_WHAT IS EXPECTED_: A line belongs in the answer if it contains "wrong"; copy every such line from the entries below.

_RECORDS SUPPLIED_:
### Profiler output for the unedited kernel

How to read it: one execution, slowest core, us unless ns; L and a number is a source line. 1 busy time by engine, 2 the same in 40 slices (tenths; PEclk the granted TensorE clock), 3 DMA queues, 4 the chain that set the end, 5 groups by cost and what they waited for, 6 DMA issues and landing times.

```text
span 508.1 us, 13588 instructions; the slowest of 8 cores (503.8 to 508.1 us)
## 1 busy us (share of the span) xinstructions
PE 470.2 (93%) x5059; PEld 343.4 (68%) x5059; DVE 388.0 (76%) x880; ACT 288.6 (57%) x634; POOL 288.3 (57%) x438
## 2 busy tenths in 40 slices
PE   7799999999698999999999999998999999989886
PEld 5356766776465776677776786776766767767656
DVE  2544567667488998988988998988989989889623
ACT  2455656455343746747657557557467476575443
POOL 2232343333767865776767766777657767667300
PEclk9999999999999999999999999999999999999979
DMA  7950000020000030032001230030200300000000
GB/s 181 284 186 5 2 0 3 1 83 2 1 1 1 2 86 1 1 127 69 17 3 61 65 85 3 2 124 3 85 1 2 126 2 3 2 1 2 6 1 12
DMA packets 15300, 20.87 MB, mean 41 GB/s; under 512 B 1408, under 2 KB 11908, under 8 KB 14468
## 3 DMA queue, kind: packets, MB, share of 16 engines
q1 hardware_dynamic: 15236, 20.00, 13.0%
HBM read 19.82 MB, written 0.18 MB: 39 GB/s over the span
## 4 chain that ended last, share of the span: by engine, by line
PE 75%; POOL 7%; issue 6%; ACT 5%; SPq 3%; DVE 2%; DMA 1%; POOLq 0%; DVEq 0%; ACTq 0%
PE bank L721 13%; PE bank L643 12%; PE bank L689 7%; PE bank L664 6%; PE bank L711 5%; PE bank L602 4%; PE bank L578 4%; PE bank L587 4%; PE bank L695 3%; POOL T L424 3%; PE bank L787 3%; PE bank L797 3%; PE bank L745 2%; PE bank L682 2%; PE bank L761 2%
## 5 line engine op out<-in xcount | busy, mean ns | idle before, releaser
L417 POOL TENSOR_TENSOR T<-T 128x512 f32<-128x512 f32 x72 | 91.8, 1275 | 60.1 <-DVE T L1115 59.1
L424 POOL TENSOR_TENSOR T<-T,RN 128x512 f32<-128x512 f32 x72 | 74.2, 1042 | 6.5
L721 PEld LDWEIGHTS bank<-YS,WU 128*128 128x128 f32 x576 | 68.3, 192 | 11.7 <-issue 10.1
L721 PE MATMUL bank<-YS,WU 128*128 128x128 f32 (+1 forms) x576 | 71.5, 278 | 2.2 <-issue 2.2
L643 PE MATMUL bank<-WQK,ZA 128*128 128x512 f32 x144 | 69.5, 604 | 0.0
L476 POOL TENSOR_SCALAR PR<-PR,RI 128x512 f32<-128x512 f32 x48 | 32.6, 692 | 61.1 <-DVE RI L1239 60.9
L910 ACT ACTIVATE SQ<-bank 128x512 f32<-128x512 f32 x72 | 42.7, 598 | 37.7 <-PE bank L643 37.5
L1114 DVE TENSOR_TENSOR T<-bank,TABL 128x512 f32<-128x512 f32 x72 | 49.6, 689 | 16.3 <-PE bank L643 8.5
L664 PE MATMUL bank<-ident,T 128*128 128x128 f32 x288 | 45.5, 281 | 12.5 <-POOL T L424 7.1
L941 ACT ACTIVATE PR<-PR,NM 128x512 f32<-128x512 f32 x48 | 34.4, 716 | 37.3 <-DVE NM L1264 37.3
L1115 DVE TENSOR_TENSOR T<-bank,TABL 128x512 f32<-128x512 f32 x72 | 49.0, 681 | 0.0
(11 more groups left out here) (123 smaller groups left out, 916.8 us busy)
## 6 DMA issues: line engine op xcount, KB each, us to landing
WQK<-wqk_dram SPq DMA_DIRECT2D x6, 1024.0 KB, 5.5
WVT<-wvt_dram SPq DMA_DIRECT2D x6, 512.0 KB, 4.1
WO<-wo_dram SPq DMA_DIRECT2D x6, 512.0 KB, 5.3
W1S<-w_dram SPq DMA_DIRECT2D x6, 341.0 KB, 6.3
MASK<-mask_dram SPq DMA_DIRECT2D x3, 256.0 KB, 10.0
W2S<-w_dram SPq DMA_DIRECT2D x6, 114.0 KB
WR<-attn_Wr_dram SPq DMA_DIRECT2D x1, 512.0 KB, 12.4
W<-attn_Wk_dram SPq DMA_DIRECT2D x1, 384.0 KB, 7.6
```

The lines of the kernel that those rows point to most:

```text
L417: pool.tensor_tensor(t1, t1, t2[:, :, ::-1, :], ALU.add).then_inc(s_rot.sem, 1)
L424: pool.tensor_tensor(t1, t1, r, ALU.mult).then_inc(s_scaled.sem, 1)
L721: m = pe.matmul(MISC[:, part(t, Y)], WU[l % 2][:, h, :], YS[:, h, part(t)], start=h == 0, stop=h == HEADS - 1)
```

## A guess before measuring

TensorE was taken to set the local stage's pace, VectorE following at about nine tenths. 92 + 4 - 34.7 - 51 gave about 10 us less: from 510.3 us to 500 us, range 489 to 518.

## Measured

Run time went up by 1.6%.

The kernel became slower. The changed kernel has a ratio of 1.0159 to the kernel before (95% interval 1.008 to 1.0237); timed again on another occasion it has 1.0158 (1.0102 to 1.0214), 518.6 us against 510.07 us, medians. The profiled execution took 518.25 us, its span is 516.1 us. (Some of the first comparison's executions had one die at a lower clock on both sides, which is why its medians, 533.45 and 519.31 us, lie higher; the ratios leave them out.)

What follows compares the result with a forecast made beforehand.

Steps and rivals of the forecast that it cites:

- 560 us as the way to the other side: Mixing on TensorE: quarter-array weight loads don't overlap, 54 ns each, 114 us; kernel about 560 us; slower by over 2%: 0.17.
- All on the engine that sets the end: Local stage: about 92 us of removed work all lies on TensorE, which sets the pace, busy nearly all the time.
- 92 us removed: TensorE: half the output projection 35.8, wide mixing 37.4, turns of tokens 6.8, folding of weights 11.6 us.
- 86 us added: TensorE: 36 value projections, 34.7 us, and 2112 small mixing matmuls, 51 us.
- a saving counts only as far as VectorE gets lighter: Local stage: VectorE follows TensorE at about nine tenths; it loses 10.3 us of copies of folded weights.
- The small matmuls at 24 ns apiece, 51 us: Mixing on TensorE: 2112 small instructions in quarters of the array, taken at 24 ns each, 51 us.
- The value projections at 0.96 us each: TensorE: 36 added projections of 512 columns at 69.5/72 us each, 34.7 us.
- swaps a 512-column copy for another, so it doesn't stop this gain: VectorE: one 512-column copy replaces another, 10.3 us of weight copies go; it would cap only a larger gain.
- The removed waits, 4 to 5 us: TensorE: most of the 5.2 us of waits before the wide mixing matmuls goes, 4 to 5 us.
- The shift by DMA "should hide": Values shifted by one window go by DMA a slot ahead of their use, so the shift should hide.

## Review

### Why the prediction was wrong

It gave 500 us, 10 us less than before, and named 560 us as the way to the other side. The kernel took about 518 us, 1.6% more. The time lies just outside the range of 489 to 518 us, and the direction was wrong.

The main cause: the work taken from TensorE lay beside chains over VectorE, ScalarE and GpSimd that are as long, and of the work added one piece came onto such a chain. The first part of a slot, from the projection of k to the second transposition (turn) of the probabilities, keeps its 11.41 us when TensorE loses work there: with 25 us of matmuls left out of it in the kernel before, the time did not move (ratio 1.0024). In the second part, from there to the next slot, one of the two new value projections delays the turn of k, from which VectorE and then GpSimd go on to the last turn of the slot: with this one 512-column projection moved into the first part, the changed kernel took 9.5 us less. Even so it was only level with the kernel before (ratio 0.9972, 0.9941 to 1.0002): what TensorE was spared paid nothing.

_OUTPUT_:
### Why the prediction was wrong
It gave 500 us, 10 us less than before, and named 560 us as the way to the other side. The kernel took about 518 us, 1.6% more. The time lies just outside the range of 489 to 518 us, and the direction was wrong.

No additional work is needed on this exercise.